There are several stemmers out there so you don't have to write your own (it's actually quite a complex although interesting task). We will use PorterStemmer imported from nltk library. This time our vectorizer construction has to change a little bit. We will first build the analyzer and then use it to initialize the final one.
from nltk.stem.porter import PorterStemmer
stemmer = PorterStemmer()
analyzer = CountVectorizer(stop_words='english', token_pattern='[a-zA-Z]{2,}').build_analyzer()
vectorizer = CountVectorizer(max_features=500, analyzer=(lambda text: (stemmer.stem(word) for word in analyzer(text))))
one_hot = fit_transform_vectorizer(vectorizer)
Now we can see how this representation looks like and then how well it can be used to predict the category of text. First let's have a peek on the result of transformation and display one example. Feel free to change the index and check others.
print(one_hot.toarray())
example_idx = 73 # Feel free to change the index
print(one_hot.toarray()[example_idx])
Do you see now what I meant about sparcity? Most of the words don't appear in the sentence and we also limite3d our vocabulary so rare and stop words won't be represented as features.
tf-idf
Another way to get the feature vector is to use tf-idf model. It is based on calculating the frequency of words based on both appearing in the sentence and in the whole dataset. The method of calculation can represented as follows:
sklearn again offering a class (TfidfVectorizer) to do the calculations for us. As we've learned from the previous experience we'll use the other techniques and just change the type of vectorizer assigning the transformation to the separate value.
from sklearn.feature_extraction.text import TfidfVectorizer
analyzer = TfidfVectorizer(stop_words='english', token_pattern='[a-zA-Z]{2,}').build_analyzer()
vectorizer_tfidf = TfidfVectorizer(max_features=500, analyzer=(lambda text: (stemmer.stem(word) for word in analyzer(text))))
tfidf = fit_transform_vectorizer(vectorizer_tfidf)
The vocabulary looks exactly the same but the representation differ. Instead of counts it should now contain real values representing tf-idf index. Let's have a look at the result of transformation.
print(tfidf.toarray())
example_idx = 73
print(tfidf.toarray()[example_idx])
Classification model
We will use now those two representations (vector count and tf-idf) to train two separate models. As the machine learning algorithm we will use multinomial Naive Bayes which is offered in sklearn by class MultinomialNB. Once we fit to the training data (which were created by transforming train_documents), the model can be used to make future predictions.
from sklearn.naive_bayes import MultinomialNB
one_hot_model = MultinomialNB().fit(one_hot, train_labels)
tfidf_model = MultinomialNB().fit(tfidf, train_labels)
Let's check how both models perform on the training and test datasets. As we already have the vectorised presentations for the training set, we need to do the same for the test documents. This time we will use transform method for both vectorizers ans we no longer need to fit them.
Then we use underlying truth (train_labels and test_labels) to score both models.
test_one_hot = vectorizer.transform(test_documents)
test_tfidf = vectorizer_tfidf.transform(test_documents)
print("One hot train score: ", one_hot_model.score(one_hot, train_labels))

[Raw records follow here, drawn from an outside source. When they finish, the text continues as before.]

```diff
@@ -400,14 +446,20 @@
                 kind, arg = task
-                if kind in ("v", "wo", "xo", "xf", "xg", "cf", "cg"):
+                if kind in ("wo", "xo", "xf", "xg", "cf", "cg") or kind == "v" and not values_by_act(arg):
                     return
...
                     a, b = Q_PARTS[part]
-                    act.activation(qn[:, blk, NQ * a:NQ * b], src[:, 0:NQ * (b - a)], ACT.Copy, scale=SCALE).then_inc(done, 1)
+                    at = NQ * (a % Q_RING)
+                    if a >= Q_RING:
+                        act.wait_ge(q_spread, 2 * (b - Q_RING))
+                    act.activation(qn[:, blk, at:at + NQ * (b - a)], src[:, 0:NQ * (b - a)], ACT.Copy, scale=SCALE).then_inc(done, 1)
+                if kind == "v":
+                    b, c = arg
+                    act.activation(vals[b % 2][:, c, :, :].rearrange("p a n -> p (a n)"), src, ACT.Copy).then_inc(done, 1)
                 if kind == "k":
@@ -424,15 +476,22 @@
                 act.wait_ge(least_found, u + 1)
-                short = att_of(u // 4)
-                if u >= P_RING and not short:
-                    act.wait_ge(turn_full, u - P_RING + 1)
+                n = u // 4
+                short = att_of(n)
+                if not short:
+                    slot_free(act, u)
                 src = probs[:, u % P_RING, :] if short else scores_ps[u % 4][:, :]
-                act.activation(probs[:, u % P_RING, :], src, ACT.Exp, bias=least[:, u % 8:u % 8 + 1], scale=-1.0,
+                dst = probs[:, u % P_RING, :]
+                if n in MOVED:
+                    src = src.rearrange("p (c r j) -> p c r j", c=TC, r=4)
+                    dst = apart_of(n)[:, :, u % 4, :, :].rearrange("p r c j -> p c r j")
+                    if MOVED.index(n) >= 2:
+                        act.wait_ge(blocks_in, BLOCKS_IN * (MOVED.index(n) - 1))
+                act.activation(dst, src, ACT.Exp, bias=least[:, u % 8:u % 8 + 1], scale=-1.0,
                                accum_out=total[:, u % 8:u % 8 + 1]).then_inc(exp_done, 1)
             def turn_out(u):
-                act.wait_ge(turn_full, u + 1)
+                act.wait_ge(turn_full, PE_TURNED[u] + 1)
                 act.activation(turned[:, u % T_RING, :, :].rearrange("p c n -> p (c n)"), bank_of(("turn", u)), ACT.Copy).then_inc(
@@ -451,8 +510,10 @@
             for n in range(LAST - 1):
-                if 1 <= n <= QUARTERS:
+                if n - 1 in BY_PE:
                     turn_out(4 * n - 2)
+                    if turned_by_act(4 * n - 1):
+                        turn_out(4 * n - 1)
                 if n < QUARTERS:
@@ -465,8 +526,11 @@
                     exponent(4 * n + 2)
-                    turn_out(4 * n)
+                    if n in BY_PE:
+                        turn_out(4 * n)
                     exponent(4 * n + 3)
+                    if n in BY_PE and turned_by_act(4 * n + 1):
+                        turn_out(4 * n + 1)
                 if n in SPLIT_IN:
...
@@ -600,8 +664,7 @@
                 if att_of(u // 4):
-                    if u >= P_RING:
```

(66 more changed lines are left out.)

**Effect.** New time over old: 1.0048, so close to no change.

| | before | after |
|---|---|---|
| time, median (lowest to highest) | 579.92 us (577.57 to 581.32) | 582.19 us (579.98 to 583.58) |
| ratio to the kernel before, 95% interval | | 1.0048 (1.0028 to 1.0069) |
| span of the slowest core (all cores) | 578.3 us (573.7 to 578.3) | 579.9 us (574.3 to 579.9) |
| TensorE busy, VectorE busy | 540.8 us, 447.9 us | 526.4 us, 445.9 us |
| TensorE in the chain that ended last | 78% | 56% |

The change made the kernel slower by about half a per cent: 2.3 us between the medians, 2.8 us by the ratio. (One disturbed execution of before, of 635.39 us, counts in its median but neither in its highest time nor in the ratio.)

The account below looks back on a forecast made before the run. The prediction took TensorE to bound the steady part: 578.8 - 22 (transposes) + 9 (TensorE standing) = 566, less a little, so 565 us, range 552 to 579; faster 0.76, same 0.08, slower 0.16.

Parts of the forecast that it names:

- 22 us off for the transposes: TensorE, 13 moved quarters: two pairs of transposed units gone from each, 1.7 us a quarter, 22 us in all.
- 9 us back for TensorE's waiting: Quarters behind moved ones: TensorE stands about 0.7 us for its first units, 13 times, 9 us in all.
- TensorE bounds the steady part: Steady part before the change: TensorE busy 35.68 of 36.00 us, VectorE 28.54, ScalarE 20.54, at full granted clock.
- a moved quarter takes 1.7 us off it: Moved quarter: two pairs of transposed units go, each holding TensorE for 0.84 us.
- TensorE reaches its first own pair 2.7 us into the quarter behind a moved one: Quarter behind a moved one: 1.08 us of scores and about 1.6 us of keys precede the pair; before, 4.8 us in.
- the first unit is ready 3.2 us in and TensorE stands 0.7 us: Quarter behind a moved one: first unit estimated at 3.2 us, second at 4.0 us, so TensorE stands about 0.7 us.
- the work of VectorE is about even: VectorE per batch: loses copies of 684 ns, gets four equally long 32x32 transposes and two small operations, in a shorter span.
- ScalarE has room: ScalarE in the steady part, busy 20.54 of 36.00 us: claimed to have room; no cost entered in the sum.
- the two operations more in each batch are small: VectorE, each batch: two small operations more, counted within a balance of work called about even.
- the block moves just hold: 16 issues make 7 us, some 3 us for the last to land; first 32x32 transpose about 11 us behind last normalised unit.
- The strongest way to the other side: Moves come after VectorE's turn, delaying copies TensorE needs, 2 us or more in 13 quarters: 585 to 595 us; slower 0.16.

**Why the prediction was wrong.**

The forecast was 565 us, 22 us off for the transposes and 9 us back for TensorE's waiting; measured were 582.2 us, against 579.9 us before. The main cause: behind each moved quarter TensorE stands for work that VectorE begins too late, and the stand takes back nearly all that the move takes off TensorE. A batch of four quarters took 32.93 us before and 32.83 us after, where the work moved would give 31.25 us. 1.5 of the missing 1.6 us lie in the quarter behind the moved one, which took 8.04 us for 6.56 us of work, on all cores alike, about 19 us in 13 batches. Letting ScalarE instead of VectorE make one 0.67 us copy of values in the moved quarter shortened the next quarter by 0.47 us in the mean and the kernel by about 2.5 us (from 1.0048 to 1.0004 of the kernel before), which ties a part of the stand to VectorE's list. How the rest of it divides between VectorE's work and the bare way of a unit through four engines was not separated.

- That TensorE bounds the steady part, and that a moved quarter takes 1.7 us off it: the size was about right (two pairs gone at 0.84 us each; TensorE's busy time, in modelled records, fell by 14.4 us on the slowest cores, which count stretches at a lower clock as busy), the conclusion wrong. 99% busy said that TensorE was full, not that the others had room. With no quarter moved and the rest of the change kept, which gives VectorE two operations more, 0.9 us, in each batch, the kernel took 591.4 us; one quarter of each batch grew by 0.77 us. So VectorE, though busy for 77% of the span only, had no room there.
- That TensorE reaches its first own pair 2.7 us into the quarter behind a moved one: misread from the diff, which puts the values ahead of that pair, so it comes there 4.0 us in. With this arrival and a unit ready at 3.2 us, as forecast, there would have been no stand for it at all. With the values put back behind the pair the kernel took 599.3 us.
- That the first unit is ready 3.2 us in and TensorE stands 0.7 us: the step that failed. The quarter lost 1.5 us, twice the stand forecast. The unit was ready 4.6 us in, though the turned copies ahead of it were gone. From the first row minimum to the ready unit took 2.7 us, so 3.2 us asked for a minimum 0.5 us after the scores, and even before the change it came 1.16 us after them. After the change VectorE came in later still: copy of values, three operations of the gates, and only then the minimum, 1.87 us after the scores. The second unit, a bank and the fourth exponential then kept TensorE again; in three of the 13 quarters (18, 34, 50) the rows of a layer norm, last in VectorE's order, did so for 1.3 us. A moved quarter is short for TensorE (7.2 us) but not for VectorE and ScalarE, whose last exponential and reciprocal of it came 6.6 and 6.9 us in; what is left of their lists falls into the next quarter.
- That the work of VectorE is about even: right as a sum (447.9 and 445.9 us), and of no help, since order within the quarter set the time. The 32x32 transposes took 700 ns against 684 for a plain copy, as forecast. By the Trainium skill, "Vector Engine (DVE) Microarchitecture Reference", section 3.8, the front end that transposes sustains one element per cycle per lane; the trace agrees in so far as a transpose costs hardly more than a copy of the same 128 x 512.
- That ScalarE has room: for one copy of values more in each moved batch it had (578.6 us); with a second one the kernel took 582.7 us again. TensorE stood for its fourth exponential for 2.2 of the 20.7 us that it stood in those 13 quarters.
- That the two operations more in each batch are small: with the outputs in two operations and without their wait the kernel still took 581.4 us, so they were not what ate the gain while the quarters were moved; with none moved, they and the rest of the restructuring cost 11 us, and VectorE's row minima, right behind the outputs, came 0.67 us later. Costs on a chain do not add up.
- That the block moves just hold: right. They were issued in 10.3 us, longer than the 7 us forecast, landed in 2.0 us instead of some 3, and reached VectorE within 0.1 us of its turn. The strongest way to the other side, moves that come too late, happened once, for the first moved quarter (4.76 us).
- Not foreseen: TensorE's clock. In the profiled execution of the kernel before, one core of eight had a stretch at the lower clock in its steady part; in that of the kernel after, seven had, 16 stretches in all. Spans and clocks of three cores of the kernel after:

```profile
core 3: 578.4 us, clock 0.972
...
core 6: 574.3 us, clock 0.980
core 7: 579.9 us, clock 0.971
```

print("One hot test score: ", one_hot_model.score(test_one_hot, test_labels))
print("Tfidf train score: ", one_hot_model.score(tfidf, train_labels))
print("Tfidf test score: ", one_hot_model.score(test_tfidf, test_labels))
The results are not amazing but sufficient enough regarding we only did basic feature engineering and didn't really tune the algorithms. The model show good generalization, but to trully evaluate them other matrics should be used to account for classes imbalance.